I would like to synthesize a nutrient-responsive genetic circuit for soil bacteria that turns nutrient mobilization “on” only when the environment is nutrient-limited—for example, a phosphate-starvation–responsive promoter (Pho regulon) driving a codon-optimized alkaline phosphatase (PhoA) module to help mineralize organic phosphate into bioavailable phosphate. Concretely, the construct would look like [P_Pho]–RBS–phoA–terminator, where the PhoA protein sequence can be sourced from UniProt P00634 and the Pho regulon is sourced from the well-characterized PhoB/PhoR phosphate-sensing regulatory system in bacteria.

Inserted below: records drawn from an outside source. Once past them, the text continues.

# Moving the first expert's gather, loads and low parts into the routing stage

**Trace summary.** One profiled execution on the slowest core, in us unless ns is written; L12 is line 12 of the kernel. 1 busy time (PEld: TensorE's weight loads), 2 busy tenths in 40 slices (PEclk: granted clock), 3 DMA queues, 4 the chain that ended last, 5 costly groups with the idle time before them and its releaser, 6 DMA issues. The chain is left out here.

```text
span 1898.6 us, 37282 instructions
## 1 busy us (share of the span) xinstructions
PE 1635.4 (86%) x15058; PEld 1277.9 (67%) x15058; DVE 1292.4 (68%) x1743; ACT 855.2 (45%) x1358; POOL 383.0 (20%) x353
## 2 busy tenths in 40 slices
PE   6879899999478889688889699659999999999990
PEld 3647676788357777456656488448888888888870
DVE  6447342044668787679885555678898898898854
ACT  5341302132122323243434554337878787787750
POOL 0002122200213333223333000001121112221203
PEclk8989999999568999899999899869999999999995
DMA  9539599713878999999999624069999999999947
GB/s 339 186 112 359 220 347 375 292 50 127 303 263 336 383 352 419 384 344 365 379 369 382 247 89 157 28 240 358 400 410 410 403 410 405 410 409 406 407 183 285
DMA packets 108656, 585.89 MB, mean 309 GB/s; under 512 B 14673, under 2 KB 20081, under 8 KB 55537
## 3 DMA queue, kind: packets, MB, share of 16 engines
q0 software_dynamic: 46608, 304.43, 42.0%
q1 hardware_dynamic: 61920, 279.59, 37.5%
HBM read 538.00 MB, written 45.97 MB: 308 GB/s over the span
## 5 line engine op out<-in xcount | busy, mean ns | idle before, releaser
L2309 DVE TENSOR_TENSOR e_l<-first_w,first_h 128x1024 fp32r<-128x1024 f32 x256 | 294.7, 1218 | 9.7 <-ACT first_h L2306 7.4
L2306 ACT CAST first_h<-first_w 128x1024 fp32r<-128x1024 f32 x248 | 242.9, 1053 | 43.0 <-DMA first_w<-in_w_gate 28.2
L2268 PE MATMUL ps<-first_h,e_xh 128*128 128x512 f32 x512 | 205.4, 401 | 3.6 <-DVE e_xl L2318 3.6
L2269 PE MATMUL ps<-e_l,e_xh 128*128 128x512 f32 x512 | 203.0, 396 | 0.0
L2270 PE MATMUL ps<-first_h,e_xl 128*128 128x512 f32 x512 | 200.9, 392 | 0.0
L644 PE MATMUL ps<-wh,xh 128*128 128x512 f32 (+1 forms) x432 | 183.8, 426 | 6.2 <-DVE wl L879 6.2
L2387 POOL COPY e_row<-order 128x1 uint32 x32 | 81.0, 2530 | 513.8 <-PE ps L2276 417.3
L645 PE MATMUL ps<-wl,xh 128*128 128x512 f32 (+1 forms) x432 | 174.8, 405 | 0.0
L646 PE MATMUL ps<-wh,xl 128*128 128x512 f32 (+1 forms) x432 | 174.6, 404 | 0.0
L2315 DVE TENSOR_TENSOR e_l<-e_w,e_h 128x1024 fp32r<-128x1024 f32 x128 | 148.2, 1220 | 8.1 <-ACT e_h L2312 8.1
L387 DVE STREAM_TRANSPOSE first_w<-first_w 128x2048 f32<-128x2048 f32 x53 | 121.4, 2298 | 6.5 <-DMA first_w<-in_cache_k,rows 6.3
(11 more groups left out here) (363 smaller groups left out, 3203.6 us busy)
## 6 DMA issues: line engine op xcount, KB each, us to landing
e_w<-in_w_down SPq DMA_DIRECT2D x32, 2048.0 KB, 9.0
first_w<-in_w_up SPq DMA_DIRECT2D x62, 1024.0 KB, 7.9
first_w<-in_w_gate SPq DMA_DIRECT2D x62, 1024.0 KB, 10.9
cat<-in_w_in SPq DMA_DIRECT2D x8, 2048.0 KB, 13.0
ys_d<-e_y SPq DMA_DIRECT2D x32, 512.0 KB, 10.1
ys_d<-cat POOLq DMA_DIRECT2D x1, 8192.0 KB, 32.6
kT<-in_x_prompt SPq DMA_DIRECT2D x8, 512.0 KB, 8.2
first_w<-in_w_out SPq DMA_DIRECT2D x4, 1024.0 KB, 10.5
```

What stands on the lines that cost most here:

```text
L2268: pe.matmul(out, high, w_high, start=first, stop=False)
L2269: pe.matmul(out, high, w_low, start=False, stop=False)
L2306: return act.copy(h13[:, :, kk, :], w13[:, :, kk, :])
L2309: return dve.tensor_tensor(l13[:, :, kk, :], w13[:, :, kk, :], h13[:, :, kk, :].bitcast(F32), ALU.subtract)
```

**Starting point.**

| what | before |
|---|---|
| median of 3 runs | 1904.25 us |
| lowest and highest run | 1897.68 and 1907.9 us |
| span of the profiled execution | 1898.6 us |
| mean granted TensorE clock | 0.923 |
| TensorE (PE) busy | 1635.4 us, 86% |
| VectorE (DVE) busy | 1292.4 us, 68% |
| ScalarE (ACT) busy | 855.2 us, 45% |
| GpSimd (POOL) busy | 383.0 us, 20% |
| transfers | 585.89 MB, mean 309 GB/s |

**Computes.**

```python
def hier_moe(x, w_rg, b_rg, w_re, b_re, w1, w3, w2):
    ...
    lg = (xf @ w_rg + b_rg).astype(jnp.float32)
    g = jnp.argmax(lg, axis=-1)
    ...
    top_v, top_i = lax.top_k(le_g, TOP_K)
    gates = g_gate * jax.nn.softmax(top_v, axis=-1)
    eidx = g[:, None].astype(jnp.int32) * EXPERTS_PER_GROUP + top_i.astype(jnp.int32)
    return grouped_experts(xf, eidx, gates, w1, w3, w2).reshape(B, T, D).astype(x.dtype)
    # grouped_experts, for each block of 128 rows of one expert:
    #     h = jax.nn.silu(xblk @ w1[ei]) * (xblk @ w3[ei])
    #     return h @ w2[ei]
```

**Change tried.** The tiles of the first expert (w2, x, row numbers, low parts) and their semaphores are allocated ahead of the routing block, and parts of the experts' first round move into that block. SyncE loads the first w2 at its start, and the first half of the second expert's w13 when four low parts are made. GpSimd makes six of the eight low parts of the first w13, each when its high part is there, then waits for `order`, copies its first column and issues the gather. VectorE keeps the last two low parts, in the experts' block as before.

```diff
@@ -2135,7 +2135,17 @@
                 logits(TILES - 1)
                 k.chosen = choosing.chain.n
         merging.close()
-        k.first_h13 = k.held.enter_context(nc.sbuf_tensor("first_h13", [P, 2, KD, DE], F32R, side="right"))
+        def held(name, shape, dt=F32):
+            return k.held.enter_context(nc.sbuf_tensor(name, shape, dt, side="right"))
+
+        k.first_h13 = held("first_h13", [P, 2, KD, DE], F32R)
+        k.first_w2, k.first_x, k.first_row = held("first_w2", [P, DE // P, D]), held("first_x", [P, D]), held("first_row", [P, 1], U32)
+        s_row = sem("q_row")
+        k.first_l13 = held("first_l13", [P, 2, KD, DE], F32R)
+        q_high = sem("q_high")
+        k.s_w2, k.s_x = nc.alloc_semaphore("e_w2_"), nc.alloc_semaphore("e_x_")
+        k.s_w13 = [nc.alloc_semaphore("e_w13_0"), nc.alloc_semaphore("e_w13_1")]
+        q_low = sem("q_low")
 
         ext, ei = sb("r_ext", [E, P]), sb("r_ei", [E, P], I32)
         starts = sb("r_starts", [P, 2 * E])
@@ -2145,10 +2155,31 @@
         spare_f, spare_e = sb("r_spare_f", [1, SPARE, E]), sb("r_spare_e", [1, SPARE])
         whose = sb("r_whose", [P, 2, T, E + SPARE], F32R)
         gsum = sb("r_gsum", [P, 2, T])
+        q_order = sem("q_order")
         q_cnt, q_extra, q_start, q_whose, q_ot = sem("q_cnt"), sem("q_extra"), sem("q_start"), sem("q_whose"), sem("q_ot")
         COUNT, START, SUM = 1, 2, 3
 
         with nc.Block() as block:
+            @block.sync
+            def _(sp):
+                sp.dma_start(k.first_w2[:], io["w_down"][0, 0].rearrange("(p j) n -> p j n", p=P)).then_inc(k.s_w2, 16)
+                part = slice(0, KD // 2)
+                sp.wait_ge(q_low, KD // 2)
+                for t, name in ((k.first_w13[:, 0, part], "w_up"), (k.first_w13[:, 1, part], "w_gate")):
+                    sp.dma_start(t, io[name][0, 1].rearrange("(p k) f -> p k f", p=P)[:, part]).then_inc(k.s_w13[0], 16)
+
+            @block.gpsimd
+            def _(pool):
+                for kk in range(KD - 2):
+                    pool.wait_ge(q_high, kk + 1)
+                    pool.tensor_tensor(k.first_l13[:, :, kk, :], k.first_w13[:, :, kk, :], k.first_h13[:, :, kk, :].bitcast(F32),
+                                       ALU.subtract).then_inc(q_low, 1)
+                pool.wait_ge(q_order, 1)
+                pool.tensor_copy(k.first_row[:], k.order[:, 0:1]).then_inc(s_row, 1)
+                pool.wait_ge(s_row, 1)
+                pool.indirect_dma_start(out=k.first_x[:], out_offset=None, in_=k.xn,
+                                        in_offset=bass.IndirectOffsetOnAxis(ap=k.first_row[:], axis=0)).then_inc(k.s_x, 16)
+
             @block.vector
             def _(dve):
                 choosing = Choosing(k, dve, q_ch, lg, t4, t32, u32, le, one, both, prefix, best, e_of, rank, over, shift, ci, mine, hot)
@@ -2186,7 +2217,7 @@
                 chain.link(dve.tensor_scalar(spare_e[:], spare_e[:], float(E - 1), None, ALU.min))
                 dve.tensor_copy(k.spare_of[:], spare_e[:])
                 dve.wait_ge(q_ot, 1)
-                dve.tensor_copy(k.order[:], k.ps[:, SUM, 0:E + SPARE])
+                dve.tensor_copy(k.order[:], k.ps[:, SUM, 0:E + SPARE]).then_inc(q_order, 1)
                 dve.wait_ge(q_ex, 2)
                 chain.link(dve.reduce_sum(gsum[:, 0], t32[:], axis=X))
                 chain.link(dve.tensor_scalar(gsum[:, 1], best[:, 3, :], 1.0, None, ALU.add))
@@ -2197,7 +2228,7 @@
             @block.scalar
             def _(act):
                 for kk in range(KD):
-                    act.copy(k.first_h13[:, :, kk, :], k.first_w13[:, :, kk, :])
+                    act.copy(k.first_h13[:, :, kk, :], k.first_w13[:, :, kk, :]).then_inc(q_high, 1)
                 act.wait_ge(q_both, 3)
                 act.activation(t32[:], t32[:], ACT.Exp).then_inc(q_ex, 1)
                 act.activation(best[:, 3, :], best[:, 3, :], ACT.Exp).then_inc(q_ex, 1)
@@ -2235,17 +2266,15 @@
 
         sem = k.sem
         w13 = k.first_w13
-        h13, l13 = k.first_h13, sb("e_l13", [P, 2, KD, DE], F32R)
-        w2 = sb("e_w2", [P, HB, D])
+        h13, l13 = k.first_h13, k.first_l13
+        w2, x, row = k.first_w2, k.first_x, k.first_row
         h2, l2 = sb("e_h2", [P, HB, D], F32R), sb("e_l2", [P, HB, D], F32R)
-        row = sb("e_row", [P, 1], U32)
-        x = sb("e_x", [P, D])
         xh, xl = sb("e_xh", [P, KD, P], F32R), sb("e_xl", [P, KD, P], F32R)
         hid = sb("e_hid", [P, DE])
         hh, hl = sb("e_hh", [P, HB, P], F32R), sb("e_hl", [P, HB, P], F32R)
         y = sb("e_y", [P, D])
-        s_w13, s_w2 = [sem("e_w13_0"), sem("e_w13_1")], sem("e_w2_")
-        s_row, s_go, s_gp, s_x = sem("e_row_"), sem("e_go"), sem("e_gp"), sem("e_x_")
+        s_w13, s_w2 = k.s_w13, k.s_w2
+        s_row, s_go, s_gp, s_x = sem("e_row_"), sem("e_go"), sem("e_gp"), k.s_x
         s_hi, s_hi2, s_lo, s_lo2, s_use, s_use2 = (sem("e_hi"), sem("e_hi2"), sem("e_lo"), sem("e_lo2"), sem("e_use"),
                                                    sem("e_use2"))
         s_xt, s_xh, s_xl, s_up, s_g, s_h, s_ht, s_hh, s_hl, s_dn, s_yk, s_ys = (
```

(ii) What technology or technologies would you use to perform this DNA synthesis and why?
I would use commercial gene synthesis based On sdlid-phase phosphoramidite oligonucleotide synthesis followed by DNA assembly (like Gibson Assembly,as I think we are going to learn in HTGAA) because this is the most reliable way to “write” a custom genetic circuit with a good sequence control. In practice, short oligos are chemically synthesized cycle-by-cycle, then cleaved/deprotected and purified, and multiple fragments are assembled into the full construct (they are oftten sequneced afterward, to check if everything is ok). The main limitations are that error rates and cost increase with sequence length, as long constructs require multi-fragment assembly and verification.

DNA Edit

(i) What DNA would you want to edit and why?
I would want to edit the genomes of plant-associated soil bacteria to enhance their ability to sense nutrient limitation and respond in a controlled, beneficial way. Specifically, I would modify regulatory regions of genes involved in phosphate metabolismto fine-tune their sensitivity and dynamic range.

(ii) What technology or technologies would you use to perform these DNA edits and why?
I would use CRISPR-Cas9 genome editing because it is the standard technique and it allows precise modification of specific DNA sequences in bacteria. CRISPR edits DNA by using a designed guide RNA (gRNA) that directs the Cas9 nuclease to a complementary target sequence, where Cas9 introduces a double-strand break; the cell then repairs this break either through non-homologous end joining (introducing small insertions or deletions) or through homology-directed repair if a donor DNA template is provided, enabling precise edits. Preparation involves designing the guide RNA sequence, constructing or obtaining a plasmid encoding Cas9 and the gRNA, optionally designing a repair template with homology arms, and delivering these components into the target bacterial cells (e.g., via transformation or electroporation). Limitations include variable editing efficiency depending on the organism, potential off-target effects if guide design is imperfect, lower efficiency of homology-directed repair in some bacteria, and challenges in delivering editing machinery into non-model environmental strains.